Entretenir une relation me semblait impossible. Je ne voyais pas comment qui que ce soit puisse vouloir de moi dans mon état. Je passais donc beaucoup de temps seule, en guerre avec moi-même, m'infligeant cette violence dévastatrice silencieuse. Il y a un vers d'un poème que j'ai écrit à cette époque qui me revient parfois: "Je veux que mes côtes se voient comme les grands titres de journaux". J'imaginais que la minceur pourrait m'offrir une sorte de révélation, une sorte de magie qui m'apporterait succès, beauté et amour. Cela n'a jamais été le cas.

Si je vais mieux à plusieurs niveaux aujourd'hui, certaines choses restent brisées à jamais. Je me revois comme si c'était hier: alors que j'avais 16 ans, je me tenais de profil devant mon miroir en train de repousser mon estomac creux vers l'extérieur pour me convaincre que j'avais du ventre. Je restais là à regarder mon corps décharné, persuadée de voir quelqu'un d'énorme, gonflé et monstrueux me regarder à son tour.
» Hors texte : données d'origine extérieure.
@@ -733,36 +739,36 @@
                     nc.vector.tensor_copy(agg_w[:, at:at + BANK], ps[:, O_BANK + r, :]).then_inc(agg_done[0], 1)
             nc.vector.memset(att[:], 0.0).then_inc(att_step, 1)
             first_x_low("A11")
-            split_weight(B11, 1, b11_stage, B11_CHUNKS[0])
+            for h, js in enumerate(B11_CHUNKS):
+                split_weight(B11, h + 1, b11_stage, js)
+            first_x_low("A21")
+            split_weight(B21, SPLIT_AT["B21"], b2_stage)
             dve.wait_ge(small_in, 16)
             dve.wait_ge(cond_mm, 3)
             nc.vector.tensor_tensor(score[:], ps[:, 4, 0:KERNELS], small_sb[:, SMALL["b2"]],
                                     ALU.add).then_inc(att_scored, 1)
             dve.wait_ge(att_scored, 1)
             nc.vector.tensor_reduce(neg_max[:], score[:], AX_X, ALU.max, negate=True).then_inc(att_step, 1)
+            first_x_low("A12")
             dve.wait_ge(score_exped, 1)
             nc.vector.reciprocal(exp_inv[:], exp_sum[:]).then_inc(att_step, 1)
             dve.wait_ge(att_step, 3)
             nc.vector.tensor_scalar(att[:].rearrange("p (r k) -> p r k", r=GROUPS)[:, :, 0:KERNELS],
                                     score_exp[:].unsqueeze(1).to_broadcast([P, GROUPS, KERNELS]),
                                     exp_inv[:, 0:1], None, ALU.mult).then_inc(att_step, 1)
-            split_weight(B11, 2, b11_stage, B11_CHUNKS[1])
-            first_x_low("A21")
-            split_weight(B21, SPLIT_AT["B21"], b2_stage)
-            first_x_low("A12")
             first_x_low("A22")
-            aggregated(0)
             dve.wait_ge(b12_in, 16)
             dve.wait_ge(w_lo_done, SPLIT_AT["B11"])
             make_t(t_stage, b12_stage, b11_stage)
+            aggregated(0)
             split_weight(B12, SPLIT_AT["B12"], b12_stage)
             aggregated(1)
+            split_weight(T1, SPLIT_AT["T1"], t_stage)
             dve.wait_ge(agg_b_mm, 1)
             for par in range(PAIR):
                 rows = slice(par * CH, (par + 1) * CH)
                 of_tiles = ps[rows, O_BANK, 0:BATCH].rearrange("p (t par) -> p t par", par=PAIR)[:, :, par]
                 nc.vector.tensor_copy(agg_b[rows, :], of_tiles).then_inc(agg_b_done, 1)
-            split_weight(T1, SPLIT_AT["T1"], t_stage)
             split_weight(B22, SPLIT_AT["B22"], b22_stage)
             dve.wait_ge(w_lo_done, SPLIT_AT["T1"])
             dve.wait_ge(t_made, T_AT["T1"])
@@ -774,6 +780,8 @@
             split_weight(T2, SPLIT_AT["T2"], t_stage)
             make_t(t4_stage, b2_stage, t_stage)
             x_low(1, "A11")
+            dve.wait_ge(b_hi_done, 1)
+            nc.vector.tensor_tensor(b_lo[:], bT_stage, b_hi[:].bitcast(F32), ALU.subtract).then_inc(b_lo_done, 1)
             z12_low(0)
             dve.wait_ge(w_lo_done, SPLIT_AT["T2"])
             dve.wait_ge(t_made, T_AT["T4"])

Comment voulez-vous compter sur vos sens après cela? Comment faire confiance à son esprit?

Il y a d'autres restes d'hallucinations et d'obsessions dont je n'arrive pas à me débarrasser. Je pourrais, par exemple, encore vous dire sans la moindre hésitation le nombre de calories contenues dans une poignée d'amandes ou dans deux TUCs. Il m'arrive encore de jeter des coups d'oeil dans les vitrines des magasins pour découvrir avec horreur dans le reflet la trop grande largeur de mes cuisses ou la taille impressionnante de mes joues: je suis en meilleure santé et je suis bien plus heureuse maintenant mais je ne peux pas m'empêcher de penser que j'étais mieux avant. Je ne parviens pas à me débarrasser de cette impression d'être enfermée dans un corps que je n'aimerai jamais.

Je ne pense pas être la seule dans ce cas-là, je pense même être un cas parmi beaucoup d'autres. J'ai rencontré des femmes de mon âge qui mangent ce qu'elles veulent et pour qui prendre un kilo pendant les fêtes de Noël n'a aucune importance. Mais je pense qu'elles font figure d'exception et ne représentent pas la norme. La norme aux Etats-Unis, si vous êtes une femme, est de vouloir être un peu plus mince et donc de toujours essayer de perdre du poids.
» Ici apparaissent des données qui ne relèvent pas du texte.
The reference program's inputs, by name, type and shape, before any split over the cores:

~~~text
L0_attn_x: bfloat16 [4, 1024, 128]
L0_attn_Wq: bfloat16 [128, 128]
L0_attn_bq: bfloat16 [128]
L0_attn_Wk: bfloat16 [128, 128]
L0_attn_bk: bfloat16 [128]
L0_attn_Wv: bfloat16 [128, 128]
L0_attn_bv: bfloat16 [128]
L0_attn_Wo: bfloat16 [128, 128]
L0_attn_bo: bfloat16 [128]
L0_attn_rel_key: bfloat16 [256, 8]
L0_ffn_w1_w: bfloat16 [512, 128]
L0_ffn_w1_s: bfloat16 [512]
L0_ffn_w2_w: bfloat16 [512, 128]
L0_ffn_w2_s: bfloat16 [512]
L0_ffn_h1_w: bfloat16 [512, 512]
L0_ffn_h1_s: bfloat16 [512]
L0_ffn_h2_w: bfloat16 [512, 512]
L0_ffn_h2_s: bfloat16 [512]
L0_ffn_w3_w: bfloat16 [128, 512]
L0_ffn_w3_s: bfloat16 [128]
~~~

Ce n'est pas une coïncidence si ce fléau touche principalement les femmes (bien que je ne veuille pas sous-estimer le nombre grandissant d'hommes qui sont confrontés à des troubles du comportement alimentaire). En tant que femme, notre corps ne nous appartient pas totalement et nous ne sommes pas toujours capables d'éviter le fait que certains essaient de le juger, de le réclamer ou encore de le posséder. Ayant été érigées au rang d'emblème et d'objet du désir, nous faisons de notre mieux pour être à la hauteur des attentes à coups de séances de gym et de repas sautés. Dans certains pays les femmes passent des heures non pas à lire un livre, écouter de la musique ou à essayer de faire bouger les choses mais plutôt à se désespérer pour quelques centimètres de tour de taille.
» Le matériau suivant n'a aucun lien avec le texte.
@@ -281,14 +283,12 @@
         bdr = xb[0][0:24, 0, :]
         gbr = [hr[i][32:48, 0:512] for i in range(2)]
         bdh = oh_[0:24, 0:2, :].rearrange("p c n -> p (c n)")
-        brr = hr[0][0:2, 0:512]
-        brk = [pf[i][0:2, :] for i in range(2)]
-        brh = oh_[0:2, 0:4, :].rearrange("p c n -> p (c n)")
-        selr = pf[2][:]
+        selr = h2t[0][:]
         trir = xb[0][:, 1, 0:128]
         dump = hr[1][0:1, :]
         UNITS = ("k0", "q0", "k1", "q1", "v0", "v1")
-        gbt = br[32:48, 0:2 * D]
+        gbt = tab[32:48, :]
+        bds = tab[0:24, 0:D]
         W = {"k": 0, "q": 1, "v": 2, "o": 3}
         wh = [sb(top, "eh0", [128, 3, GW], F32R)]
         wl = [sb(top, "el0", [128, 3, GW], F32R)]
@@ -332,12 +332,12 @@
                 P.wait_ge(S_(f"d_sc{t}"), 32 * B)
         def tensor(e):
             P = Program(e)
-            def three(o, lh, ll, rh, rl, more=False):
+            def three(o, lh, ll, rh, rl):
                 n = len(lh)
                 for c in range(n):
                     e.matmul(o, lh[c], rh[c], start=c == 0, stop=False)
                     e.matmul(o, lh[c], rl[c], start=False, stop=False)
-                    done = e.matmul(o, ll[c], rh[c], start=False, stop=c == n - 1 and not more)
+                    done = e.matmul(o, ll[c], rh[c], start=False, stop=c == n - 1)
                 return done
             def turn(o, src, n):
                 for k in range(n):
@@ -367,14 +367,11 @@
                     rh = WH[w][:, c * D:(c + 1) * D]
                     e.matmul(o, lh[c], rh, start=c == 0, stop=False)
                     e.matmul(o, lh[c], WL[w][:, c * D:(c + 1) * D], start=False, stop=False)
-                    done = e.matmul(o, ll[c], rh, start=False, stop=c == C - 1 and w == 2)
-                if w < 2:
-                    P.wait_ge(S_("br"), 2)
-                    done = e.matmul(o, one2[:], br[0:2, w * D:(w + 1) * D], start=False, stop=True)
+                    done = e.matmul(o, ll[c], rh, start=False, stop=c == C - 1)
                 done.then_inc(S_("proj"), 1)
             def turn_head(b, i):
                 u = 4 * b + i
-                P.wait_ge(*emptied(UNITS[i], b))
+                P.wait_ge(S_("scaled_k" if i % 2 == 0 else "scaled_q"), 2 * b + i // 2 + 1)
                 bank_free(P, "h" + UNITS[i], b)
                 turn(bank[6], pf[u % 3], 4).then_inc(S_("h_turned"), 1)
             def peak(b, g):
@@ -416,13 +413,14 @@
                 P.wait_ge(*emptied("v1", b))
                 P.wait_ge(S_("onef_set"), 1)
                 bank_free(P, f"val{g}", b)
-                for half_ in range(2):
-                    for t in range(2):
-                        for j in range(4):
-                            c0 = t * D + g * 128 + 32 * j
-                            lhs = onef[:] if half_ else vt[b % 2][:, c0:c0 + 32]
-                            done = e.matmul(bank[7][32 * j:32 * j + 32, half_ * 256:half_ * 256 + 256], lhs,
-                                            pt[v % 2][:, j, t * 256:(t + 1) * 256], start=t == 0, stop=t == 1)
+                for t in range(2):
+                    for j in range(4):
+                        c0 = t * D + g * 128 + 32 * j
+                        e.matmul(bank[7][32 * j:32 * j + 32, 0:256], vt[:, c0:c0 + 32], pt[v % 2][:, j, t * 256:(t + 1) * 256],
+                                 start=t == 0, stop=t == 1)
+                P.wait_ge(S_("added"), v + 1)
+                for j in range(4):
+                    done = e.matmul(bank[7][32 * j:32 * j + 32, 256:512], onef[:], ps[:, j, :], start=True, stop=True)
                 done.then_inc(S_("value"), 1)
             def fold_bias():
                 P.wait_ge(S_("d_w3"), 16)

Les démons que nous devons affronter sont donc évidemment les réalités politiques. Des femmes plus intelligentes que moi, comme les féministes Susan Bordo, Ellen Malson ou Naomi Wolf, ont commencer l'analyse dont nous avons besoin pour faire évoluer ces réalités. Mais je voudrais mettre la polémique de côté un instant et vous proposer un poème quelque peu élégiaque pour conclure:

Aux filles que je connais et à la fille que j'étais, et que je suis encore beaucoup, qui construisent des vies entières vouées à la solitude et au vide. A celles qui sont mortes, qui sont un peu mortes ou qui se sentent en situation d'échec malgré tout ce qu'elles font pour rester en vie. A la génération de femmes extraordinaires en colère, déterminées et brillantes qui se lèvent, font face au miroir et qui attendent si peu d'elles-mêmes.